(Collection entries)
*-*-*
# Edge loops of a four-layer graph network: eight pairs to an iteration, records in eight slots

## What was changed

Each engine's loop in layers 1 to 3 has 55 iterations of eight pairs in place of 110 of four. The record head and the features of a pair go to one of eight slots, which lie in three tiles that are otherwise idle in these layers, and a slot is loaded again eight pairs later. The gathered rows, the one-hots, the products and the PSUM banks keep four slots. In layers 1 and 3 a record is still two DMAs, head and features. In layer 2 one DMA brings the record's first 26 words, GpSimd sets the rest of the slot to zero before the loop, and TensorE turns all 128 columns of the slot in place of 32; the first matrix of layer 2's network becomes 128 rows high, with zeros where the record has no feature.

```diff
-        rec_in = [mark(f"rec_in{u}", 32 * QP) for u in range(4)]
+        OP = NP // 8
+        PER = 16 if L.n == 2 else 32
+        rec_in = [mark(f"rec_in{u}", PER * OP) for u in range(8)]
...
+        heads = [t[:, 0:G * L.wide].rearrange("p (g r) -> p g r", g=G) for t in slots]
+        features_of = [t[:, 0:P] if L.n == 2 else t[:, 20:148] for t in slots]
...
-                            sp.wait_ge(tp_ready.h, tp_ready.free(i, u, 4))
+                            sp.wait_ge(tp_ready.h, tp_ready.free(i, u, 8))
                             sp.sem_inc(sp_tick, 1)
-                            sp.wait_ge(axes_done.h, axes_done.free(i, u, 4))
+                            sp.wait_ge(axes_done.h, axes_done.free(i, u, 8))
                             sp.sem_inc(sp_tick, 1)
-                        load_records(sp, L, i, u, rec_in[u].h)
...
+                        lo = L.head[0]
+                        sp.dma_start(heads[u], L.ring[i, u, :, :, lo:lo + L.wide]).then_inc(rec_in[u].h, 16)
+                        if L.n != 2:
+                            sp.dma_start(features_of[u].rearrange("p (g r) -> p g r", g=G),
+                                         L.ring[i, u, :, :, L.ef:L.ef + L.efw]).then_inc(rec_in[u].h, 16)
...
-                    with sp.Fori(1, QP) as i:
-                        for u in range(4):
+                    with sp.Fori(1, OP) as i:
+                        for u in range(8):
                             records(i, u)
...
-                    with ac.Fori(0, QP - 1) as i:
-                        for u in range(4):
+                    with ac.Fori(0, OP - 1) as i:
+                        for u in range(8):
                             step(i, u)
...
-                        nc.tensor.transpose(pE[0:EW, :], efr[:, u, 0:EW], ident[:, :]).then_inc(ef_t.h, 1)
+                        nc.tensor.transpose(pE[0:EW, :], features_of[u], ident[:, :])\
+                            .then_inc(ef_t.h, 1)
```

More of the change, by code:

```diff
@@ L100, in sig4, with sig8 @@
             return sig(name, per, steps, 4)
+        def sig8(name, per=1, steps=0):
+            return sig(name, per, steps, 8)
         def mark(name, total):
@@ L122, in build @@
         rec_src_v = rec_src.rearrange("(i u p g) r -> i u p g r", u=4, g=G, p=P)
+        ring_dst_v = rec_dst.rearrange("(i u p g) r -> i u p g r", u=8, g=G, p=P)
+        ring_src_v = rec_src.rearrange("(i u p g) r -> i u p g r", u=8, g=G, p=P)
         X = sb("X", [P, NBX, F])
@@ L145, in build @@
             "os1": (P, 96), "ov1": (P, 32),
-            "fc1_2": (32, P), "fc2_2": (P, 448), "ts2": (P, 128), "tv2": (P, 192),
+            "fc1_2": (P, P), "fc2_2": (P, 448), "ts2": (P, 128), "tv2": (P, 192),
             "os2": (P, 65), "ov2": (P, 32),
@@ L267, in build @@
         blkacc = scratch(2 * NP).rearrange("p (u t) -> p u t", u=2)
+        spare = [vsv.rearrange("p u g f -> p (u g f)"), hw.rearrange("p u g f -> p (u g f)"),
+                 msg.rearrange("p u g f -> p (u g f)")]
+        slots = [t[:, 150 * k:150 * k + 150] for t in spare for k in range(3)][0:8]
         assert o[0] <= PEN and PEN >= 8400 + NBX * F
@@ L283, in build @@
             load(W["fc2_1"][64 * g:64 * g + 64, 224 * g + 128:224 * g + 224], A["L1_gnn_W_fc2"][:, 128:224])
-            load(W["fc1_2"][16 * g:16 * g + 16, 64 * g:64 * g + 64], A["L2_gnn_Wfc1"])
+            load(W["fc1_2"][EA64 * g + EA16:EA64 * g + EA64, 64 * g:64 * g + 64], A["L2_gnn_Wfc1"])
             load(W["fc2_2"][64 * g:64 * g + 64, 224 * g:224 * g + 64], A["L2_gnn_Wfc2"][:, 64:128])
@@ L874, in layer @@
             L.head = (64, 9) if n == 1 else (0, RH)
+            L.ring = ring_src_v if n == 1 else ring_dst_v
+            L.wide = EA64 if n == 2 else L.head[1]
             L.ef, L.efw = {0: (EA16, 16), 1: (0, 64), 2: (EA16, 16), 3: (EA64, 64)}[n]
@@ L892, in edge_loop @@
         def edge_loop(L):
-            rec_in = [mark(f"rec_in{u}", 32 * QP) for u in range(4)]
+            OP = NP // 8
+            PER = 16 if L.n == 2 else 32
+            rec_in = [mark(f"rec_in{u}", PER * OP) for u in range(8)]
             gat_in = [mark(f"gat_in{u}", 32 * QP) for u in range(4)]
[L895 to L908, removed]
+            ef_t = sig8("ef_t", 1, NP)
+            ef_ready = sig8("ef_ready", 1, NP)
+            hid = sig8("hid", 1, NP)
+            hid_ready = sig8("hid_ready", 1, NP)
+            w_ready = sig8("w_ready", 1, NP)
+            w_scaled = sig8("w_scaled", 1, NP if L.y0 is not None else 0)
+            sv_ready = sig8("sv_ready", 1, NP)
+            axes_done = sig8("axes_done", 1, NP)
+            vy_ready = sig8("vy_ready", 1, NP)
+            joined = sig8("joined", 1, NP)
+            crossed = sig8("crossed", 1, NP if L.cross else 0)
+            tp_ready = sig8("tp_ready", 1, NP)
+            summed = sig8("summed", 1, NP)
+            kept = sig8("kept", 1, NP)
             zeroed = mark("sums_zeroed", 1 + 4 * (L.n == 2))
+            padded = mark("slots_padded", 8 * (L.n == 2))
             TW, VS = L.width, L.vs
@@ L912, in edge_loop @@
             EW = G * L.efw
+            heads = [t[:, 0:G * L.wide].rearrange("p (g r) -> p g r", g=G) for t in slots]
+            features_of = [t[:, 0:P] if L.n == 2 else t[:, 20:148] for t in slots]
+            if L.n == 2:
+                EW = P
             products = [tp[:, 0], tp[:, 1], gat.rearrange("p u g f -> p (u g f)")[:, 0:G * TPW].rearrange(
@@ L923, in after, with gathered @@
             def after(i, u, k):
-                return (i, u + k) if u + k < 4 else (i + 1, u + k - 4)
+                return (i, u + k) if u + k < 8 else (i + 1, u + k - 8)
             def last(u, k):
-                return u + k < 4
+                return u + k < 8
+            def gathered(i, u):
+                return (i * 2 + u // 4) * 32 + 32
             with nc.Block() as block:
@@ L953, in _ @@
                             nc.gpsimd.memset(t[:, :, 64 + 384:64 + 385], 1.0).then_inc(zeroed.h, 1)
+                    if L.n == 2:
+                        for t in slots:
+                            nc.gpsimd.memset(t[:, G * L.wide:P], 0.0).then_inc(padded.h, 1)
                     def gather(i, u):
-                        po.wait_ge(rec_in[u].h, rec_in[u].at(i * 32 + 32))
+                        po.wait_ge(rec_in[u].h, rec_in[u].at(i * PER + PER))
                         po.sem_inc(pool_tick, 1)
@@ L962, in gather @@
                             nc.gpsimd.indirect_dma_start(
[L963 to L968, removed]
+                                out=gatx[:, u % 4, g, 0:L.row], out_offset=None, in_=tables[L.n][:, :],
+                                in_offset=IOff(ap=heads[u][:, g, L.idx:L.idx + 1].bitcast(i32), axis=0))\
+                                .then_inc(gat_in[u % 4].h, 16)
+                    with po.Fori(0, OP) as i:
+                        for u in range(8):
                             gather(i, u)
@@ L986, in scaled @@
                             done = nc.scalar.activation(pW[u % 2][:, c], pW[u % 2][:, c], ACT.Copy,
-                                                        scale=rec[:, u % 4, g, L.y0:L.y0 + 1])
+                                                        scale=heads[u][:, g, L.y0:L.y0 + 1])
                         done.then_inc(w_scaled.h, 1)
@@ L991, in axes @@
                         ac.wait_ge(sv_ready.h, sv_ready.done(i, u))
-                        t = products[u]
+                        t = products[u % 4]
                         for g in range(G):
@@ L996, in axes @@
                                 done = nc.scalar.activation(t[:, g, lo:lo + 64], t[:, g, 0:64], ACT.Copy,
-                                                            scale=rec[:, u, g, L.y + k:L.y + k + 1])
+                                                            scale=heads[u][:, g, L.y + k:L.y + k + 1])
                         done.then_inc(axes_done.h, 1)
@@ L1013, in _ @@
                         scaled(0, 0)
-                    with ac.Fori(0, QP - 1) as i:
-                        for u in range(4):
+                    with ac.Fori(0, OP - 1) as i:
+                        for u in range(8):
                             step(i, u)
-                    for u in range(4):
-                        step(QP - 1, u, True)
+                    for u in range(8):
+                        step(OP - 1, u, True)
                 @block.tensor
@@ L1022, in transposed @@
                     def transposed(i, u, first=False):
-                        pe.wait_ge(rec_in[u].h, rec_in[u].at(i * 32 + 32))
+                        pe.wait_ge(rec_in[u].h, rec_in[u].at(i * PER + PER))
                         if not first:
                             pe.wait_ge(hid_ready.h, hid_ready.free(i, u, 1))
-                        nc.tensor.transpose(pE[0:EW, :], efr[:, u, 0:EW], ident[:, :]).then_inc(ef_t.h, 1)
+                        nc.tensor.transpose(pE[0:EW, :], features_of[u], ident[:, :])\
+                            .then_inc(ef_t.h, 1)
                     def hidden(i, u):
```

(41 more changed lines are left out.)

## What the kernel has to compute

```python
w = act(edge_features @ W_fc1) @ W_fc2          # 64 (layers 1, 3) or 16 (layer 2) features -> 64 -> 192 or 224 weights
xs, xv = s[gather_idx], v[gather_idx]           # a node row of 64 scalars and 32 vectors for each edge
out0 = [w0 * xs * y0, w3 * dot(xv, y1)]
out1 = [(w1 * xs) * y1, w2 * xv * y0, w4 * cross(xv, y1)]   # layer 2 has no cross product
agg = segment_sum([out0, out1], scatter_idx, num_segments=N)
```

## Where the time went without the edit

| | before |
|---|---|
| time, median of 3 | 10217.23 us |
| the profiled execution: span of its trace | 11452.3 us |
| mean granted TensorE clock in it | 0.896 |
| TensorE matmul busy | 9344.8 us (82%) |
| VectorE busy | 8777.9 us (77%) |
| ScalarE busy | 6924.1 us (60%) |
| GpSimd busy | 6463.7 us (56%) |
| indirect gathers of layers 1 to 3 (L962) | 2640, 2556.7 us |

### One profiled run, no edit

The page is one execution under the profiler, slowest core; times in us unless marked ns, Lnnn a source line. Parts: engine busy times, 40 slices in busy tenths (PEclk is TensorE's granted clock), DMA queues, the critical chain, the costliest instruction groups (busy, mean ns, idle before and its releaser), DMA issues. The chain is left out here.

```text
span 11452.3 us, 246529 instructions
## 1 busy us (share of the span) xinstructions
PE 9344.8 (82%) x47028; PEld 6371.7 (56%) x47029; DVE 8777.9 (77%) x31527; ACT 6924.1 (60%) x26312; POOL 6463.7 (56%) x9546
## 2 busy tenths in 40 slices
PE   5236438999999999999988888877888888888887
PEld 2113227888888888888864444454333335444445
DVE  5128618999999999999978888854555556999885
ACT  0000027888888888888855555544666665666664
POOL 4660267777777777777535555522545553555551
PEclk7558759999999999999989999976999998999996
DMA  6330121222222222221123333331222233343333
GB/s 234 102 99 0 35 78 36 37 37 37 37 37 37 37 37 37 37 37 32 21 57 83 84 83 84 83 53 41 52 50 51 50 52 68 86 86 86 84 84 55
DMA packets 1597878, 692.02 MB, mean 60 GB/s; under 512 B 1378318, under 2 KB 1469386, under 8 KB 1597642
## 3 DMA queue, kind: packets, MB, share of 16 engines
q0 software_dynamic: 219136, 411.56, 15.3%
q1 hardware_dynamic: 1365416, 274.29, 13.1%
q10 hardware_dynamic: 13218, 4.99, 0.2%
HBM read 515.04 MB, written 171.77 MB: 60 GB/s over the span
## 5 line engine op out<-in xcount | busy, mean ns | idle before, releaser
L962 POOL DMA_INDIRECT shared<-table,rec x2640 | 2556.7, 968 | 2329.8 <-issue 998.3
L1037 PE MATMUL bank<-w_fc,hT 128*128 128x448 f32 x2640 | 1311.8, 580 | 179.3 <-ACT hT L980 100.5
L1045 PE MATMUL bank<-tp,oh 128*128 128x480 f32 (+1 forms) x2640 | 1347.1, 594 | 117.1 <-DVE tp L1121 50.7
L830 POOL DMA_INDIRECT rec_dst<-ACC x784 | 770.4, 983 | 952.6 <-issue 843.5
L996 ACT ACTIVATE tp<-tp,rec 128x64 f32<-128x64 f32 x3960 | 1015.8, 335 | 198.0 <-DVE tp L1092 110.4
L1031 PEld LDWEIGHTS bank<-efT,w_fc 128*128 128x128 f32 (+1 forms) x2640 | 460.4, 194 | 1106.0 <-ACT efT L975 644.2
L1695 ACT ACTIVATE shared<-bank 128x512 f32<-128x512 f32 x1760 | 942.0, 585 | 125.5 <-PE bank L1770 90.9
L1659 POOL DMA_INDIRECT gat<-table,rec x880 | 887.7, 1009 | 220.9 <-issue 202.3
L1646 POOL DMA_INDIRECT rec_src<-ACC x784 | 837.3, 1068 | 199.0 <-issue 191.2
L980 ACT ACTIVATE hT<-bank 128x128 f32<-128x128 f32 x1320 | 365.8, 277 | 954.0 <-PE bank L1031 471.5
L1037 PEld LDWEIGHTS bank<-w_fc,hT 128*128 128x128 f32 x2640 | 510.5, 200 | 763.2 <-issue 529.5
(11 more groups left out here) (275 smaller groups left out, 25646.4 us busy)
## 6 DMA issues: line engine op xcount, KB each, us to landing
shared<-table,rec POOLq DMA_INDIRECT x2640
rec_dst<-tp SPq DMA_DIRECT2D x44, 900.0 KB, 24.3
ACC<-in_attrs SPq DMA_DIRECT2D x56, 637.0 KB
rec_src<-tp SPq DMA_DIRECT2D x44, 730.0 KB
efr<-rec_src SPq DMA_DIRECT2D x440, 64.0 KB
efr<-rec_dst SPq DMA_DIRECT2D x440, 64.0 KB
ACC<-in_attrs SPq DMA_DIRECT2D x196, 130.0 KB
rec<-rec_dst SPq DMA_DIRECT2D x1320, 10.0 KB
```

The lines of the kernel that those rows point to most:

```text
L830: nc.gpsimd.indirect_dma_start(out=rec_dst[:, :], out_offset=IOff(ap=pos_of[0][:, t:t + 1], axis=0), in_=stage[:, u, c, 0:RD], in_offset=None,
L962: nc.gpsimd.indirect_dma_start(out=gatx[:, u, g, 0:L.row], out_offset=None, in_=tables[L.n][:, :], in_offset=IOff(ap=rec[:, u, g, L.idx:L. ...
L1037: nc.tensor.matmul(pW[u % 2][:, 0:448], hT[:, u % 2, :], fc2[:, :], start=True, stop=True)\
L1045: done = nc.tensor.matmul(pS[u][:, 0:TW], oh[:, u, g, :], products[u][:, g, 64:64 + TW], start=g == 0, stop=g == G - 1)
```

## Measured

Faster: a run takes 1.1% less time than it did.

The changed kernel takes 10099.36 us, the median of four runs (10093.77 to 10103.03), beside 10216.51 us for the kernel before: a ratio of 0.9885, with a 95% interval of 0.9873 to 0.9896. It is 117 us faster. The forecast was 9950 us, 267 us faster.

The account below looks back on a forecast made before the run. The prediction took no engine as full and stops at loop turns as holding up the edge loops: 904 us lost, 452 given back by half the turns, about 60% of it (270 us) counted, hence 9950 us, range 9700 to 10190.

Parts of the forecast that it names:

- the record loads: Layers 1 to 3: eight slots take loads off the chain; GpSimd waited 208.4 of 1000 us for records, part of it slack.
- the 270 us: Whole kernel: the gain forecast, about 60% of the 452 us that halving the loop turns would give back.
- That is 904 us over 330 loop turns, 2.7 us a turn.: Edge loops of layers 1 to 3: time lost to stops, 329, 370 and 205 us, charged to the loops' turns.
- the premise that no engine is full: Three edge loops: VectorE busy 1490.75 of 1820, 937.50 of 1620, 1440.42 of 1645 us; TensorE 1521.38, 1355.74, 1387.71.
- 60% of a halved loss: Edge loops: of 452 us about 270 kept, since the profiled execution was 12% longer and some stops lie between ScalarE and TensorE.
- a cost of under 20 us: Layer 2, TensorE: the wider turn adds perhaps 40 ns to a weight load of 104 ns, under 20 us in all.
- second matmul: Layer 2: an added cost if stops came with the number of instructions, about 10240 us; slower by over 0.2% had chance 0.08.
*-*-*
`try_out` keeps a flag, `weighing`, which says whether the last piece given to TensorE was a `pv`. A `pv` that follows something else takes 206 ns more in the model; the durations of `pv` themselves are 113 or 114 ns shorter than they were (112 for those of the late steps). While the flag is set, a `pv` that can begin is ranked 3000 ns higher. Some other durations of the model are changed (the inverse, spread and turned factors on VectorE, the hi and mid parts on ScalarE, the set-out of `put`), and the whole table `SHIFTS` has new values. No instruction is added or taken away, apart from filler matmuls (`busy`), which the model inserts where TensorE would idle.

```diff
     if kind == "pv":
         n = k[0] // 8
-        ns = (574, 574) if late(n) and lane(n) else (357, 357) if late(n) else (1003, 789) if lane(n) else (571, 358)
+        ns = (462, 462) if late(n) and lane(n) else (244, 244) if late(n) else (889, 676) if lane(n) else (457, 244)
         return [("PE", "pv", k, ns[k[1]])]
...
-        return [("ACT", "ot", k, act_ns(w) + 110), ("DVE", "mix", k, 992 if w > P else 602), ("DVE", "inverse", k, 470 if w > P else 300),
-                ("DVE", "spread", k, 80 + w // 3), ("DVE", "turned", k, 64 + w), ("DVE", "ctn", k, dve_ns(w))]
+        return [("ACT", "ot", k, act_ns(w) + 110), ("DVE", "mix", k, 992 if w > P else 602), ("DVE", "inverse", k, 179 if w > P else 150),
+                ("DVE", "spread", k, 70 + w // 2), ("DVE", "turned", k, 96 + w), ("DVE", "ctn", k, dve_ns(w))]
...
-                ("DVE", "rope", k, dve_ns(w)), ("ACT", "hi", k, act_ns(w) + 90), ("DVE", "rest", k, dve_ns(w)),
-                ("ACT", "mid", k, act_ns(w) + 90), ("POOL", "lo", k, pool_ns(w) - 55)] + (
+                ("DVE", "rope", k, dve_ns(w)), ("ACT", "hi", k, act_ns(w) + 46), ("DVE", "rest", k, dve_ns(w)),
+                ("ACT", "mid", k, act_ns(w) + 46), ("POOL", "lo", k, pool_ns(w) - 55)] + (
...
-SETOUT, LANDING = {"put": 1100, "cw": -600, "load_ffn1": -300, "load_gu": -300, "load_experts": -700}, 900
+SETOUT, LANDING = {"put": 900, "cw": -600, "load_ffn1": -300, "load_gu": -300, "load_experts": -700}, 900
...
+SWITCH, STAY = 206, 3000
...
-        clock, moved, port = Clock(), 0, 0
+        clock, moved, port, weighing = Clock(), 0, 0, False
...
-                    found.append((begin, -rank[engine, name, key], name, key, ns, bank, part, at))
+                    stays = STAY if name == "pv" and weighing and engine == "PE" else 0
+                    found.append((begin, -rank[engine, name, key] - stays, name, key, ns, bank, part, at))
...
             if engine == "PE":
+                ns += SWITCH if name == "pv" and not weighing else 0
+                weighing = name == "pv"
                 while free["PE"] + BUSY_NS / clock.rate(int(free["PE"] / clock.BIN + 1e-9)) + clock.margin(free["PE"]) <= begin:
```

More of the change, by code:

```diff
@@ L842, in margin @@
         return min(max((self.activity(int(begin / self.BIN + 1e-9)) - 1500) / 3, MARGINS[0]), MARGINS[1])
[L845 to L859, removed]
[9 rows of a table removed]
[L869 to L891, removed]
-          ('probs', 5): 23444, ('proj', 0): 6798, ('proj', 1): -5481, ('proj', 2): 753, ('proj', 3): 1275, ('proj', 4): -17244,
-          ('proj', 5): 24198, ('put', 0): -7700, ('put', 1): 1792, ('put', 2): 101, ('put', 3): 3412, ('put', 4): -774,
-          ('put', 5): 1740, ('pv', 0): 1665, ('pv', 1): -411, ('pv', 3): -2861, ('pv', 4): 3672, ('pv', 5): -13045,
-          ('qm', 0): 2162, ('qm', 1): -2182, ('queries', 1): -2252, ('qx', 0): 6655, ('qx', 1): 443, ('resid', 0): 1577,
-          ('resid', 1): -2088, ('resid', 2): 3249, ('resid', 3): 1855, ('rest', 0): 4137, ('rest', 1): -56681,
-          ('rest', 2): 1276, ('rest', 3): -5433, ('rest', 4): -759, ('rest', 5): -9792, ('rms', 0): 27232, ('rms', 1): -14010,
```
*-*-*
# WHAT THE EXERCISE ASKS:
Check each line above for the string "first" and copy the ones that have it.

# RESPONSE:
Each engine's loop in layers 1 to 3 has 55 iterations of eight pairs in place of 110 of four. The record head and the features of a pair go to one of eight slots, which lie in three tiles that are otherwise idle in these layers, and a slot is loaded again eight pairs later. The gathered rows, the one-hots, the products and the PSUM banks keep four slots. In layers 1 and 3 a record is still two DMAs, head and features. In layer 2 one DMA brings the record's first 26 words, GpSimd sets the rest of the slot to zero before the loop, and TensorE turns all 128 columns of the slot in place of 32; the first matrix of layer 2's network becomes 128 rows high, with zeros where the record has no feature.
                     def transposed(i, u, first=False):
                         if not first:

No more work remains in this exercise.